Investing in rental properties is another avenue for income generation. It still requires effort to choose a property and managing tenants, but for the most part real estate is a good way to build relatively passive streams of revenue that contribute to long-term wealth accumulation.

While additional income streams can accelerate towards financial goals, prioritize striking a balance between work, family, and personal well-being. To me, it’s important to ensure that the pursuit of additional income does not overshadow the quality time we spend together as a family.

Thinking Long Term

The first year of having a child is stressful. Avoid drastic moves within the first year of giving birth. This period is filled with adjustments. It requires ample time to adapt to the new dynamics of parenthood. Instead of making hasty career changes or leaving stable jobs or moving across the country, aim to maintain stability. Reassess the long-term plans once you have settled into your new roles as parents.

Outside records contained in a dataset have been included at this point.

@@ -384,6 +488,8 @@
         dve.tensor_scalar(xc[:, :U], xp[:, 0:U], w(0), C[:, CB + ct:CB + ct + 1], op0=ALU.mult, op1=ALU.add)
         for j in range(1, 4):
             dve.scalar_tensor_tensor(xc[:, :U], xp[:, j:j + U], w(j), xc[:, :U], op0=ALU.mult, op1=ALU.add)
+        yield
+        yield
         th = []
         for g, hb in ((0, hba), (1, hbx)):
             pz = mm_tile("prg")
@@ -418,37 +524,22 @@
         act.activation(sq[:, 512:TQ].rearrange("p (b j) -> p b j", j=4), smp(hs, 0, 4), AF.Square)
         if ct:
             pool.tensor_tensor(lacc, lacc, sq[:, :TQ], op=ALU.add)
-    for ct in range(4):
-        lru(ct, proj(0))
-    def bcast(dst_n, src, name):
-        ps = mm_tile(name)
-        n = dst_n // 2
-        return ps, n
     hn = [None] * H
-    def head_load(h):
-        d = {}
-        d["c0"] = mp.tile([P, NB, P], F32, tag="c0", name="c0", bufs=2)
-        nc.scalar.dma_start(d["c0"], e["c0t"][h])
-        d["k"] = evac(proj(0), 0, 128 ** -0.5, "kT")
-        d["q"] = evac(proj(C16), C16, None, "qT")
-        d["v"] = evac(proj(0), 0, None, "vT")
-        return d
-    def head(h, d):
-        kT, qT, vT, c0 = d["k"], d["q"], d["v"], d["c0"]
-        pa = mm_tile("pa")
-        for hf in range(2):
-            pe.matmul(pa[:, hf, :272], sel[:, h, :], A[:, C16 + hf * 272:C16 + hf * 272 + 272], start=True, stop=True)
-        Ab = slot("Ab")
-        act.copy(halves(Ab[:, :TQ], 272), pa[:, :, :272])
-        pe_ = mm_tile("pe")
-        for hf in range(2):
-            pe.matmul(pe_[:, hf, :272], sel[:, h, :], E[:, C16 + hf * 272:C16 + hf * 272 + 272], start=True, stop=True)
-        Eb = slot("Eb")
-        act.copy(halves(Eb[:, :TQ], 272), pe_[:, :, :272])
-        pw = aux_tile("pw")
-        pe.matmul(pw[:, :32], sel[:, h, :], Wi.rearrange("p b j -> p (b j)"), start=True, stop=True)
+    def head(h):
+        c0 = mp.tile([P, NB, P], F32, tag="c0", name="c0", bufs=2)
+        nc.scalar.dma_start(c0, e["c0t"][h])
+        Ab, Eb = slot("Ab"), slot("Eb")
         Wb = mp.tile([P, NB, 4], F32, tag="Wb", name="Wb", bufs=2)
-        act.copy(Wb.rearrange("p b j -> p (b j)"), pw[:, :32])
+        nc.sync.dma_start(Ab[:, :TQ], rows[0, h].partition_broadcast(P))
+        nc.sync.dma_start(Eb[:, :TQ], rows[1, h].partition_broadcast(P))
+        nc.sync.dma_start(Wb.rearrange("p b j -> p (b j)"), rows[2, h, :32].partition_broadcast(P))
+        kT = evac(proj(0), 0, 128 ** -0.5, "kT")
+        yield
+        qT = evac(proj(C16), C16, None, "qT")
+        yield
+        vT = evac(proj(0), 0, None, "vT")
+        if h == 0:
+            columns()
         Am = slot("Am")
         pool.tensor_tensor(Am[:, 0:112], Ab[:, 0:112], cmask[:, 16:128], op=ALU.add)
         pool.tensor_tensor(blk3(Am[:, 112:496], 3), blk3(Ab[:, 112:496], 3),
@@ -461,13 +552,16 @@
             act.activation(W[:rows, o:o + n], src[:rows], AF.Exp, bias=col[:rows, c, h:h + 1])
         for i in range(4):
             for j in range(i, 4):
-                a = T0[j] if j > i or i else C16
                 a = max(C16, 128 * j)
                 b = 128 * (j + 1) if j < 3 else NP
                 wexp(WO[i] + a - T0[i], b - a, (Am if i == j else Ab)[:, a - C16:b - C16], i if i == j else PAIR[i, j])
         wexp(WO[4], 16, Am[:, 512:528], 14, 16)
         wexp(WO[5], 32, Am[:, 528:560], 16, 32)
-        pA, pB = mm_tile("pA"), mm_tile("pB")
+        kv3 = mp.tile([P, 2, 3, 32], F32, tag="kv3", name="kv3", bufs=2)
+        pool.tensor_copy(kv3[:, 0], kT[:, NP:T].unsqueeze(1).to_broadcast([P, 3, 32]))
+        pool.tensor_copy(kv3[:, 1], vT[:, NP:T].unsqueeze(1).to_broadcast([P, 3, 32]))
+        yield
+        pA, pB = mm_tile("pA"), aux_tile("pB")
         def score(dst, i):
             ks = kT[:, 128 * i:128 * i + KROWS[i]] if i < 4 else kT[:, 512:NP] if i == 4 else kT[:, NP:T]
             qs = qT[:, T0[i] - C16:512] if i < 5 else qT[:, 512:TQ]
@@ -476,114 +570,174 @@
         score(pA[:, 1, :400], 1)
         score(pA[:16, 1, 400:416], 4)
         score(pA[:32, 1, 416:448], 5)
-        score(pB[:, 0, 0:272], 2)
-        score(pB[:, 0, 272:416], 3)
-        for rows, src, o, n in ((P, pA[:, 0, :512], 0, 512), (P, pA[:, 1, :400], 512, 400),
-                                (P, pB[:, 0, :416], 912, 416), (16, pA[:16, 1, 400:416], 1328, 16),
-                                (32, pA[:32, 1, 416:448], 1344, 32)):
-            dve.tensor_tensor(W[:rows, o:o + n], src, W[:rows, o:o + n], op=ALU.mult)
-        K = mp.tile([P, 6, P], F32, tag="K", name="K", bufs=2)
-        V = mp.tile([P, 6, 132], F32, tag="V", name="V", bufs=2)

Navigating the path to FatFIRE while starting a family is a dynamic journey that requires careful consideration, strategic planning, and a commitment to balance. By choosing the right balance between risk and stability, prioritizing family time while advancing our careers, we can successfully pursue financial independence while embracing the joys and responsibilities of raising a family.

Readers, what are your dilemmas and strategies when it comes to building wealth as a new parent?